A tough day

A tough day

24 April 2018

Fyodor Ovchinnikov

Dodo Pizza CEO

Fyodor Ovchinnikov

Last Saturday happened to be a very tough day for our company. And this week is going to be even tougher.

We’ve been working on our first campaign on national TV for the whole year. It was a complex project involving every aspect of our business. We and our partners invested more $1.6 mln in it. And on Saturday, just when the sales got to their peak, a part of our system failed because of a too-high workload.

It led to a major meltdown in our business. Our website and mobile apps didn’t work for three hours. And most of our customers couldn’t even get a hold of us via phone. We let down thousands of customers, our partners, and their teams.
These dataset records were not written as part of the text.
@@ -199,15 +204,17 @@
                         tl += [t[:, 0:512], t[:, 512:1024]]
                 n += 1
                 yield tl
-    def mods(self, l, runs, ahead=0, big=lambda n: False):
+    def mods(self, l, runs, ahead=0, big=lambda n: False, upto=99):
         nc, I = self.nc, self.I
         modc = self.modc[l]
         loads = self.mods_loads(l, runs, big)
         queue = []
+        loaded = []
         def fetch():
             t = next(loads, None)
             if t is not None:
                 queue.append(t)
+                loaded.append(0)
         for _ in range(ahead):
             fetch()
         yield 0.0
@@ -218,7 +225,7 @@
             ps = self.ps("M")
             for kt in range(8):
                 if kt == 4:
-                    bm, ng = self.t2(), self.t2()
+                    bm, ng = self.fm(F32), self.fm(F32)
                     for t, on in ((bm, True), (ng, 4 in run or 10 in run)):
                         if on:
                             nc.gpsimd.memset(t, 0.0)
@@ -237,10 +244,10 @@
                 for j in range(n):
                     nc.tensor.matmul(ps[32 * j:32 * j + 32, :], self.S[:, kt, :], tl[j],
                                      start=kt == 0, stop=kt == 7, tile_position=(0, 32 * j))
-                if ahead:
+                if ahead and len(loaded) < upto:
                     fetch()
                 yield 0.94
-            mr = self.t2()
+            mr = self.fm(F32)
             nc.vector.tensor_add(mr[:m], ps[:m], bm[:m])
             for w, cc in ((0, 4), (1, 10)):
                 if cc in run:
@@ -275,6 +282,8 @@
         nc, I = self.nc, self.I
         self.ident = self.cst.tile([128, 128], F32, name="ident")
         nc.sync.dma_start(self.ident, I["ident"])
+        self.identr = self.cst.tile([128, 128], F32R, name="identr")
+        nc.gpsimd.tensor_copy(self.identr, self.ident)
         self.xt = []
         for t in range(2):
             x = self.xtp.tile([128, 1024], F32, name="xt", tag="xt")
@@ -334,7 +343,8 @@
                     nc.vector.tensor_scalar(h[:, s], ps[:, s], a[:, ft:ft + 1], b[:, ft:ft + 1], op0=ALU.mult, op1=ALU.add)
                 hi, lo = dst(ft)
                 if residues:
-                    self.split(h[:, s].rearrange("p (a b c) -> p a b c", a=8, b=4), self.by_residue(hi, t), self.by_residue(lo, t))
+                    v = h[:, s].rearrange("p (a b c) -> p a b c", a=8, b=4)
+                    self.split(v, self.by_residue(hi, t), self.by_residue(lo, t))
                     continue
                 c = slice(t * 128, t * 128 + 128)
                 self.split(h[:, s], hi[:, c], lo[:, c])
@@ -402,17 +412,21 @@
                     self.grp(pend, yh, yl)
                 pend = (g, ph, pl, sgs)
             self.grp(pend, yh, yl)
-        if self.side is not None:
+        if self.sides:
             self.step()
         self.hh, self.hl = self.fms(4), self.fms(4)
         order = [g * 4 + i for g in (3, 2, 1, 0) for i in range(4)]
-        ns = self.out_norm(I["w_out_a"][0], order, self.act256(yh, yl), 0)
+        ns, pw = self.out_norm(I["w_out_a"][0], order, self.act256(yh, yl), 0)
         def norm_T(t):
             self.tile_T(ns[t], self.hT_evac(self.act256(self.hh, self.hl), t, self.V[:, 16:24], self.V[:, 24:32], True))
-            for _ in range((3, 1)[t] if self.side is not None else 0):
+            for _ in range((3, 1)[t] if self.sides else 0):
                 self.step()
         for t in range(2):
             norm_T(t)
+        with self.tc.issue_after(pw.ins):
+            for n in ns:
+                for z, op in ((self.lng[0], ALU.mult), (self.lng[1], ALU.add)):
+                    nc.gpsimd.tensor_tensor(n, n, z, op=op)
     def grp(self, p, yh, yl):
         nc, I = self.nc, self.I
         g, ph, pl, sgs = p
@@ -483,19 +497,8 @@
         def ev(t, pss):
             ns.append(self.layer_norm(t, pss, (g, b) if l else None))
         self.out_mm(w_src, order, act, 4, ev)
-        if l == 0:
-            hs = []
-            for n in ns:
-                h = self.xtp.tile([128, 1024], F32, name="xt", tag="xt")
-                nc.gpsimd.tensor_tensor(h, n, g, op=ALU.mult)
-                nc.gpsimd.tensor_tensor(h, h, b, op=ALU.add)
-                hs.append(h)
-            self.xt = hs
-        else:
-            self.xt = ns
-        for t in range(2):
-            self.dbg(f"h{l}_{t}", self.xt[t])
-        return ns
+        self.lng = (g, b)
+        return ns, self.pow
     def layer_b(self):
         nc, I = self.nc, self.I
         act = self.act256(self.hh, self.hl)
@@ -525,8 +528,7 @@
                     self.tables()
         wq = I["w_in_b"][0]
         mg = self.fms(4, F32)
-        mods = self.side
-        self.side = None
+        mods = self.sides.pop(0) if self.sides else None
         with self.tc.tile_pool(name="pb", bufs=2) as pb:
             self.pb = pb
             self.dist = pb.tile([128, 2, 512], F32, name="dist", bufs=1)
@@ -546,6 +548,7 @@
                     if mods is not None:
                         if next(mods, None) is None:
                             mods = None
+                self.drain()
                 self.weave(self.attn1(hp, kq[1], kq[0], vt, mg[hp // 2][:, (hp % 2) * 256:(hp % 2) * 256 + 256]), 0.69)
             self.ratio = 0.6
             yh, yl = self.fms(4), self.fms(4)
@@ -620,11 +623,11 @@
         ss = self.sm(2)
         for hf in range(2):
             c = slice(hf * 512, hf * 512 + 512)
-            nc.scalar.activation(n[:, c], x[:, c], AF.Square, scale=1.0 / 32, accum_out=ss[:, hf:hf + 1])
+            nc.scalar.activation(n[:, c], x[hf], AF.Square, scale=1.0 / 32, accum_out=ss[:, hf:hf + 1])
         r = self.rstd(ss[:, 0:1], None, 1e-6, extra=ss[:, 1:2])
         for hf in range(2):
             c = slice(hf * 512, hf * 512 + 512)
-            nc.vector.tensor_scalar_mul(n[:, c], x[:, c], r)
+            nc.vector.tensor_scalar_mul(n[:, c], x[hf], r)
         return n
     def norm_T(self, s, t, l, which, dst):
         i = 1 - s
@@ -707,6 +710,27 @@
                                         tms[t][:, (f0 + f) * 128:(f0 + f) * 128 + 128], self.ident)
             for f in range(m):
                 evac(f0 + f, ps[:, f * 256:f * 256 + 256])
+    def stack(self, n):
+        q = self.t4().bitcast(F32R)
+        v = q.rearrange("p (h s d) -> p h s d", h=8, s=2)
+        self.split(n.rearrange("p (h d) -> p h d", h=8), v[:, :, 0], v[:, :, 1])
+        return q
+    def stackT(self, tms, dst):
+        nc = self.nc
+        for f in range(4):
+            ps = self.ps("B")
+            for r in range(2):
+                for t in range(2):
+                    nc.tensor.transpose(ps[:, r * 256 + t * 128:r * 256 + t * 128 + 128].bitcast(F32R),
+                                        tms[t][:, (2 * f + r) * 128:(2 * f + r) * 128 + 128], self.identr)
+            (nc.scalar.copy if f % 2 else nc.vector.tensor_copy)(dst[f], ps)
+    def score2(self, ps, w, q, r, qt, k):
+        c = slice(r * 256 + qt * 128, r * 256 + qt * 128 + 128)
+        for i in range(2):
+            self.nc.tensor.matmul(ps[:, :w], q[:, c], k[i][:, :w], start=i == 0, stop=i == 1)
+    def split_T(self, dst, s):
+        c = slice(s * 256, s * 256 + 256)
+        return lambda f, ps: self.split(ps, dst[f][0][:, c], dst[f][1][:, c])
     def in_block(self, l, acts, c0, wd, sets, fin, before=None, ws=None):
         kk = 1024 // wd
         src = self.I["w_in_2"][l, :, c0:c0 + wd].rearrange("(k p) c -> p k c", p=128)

Had we anticipated higher workload because of the campaign? Yes. It was the main focus for our IT team for the entire year. Maybe we lacked in skills? I don’t think so. We have a team of highly motivated professionals.

But we could have done more—we had a chance to find a crucial vulnerability in our architecture a week before when we noticed a small glitch in it. But we didn’t act.

I apologize to our partners and customers for letting them down. It will be a big lesson for our team.

You must never relax. You have to be paranoid about everything—even about small glitches because they can lead to big disasters.

When you venture into the unknown, mistakes are almost inevitable, but you should do whatever it takes to avoid them.

This is how the operational headquarters of Dodo IS looks now.

Our IT team is working 24/7. They feel the responsibility. And we have to count every minute because next Saturday, there will be another peak in sales—and it will probably be even higher than the previous one.

We can’t stop our campaign, and more and more customers download our app every hour (it now holds 9th place in the App Store’s free app ranking). So we have to rectify all the errors in the Dodo IS architecture before the weekend.

Mistakes can be meager or huge ones, but you can’t let them break you. Growth can’t happen without blunders. Thousands of engineers build space rockets. Sometimes, these rockets fall—as ours fell last Saturday. But you must find strength inside you to go on and continue building spaceships.